Abstract
The study presents an energy performance improvement measure for an Autonomous Underwater Vehicle (AUV) carrying oceanographic equipment for collecting scientific data from the ocean. The required electric energy for the on-board equipment is harvested from tidal energy by using twin horizontal axis turbines which are integrated with thin-wall diffusers to enhance their energy capturing performance. The main focus and hence objective of the paper is the optimal design of the diffusers by using Reynolds Average Navier–Stokes Equations (RANSE) based Computational Fluid Dynamics (CFD) method and the validation of the design using physical model tests.
A goal-driven optimisation procedure is used to achieve a higher power coefficient for the turbine while keeping the size and the drag of the diffuser as practically minimum as possible.
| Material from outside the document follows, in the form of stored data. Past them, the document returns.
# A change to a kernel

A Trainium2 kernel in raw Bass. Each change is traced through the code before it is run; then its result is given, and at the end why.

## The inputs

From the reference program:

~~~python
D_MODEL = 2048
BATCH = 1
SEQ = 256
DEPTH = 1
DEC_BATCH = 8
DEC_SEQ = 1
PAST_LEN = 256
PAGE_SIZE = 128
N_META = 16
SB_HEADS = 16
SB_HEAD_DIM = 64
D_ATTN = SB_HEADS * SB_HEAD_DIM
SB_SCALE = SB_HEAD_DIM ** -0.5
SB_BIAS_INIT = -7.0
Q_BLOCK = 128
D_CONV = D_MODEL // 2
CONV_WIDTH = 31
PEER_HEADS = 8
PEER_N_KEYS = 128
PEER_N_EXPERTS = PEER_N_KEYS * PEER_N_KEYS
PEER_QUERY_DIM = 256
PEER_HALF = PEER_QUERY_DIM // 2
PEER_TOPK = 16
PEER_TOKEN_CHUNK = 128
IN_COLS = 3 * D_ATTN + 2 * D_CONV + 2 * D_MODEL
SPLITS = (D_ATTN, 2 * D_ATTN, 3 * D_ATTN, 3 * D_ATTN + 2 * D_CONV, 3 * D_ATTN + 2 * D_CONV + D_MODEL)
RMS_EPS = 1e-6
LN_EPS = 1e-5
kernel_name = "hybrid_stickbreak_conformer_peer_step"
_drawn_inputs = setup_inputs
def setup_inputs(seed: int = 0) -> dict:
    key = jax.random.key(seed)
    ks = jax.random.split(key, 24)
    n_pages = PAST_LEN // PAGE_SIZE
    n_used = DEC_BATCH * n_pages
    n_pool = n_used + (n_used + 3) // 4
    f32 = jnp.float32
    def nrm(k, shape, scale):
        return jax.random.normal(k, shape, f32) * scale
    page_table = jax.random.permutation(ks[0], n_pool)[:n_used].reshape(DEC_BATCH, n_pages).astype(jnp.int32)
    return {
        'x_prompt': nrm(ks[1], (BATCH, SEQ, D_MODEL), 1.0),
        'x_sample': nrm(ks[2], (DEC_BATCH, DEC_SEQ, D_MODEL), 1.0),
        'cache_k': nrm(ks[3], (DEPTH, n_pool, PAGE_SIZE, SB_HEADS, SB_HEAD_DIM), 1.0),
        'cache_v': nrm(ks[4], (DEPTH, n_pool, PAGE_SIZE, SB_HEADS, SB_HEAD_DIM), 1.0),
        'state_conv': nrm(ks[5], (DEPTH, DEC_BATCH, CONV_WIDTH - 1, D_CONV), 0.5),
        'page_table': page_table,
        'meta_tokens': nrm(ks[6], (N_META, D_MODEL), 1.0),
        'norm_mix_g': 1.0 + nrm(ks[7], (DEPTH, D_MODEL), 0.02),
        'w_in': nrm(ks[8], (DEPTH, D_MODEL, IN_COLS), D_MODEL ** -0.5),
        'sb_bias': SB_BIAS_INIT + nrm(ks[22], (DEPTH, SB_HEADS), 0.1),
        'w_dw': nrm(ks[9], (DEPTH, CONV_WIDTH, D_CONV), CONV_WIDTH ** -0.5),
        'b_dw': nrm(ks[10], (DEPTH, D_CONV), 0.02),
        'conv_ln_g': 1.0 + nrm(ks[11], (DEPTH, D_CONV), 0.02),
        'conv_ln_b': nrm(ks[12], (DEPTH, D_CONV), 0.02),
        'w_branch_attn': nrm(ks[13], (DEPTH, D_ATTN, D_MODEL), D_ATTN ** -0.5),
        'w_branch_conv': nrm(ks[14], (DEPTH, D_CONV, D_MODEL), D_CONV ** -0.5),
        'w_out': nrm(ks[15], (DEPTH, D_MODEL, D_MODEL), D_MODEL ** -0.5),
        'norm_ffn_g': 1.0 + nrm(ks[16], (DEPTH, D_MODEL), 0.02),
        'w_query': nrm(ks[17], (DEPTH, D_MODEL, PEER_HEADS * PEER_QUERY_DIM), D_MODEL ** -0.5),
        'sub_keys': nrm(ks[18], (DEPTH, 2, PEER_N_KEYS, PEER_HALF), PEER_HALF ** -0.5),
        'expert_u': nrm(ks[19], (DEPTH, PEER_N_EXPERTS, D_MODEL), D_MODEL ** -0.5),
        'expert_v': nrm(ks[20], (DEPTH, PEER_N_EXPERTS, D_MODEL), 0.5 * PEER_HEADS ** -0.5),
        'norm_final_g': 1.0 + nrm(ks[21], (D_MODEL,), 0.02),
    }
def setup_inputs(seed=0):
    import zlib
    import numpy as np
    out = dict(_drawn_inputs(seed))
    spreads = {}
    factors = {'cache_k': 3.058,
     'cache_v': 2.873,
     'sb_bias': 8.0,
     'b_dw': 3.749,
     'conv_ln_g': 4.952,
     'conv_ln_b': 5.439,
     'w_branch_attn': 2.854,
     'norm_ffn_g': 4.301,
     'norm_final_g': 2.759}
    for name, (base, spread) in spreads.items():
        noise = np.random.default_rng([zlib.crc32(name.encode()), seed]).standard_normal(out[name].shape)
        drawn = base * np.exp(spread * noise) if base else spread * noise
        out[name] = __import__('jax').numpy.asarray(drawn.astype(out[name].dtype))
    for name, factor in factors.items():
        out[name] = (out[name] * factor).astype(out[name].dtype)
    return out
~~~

Two main parameters of the optimisation are selected, the outlet diameter and the expansion section length of the diffusers, which are optimised for the highest flow acceleration ratio at the diffuser throat and for the minimum drag of the integrated diffuser and turbine system which is called as “Diffuser Augmented Tidal Turbine” (DATT) system.
The numerical optimisation is validated by two sets of physical model tests conducted with a single turbine without diffuser and the same turbine integrated with the diffuser (DATT) in a cavitation tunnel and a circulating water channel. These tests demonstrated a performance enhancement for the turbine with the optimal diffuser by almost doubling the power coefficient of the turbine without the diffuser. However, the performance enhancement was dependent upon the pitch angle of the turbine.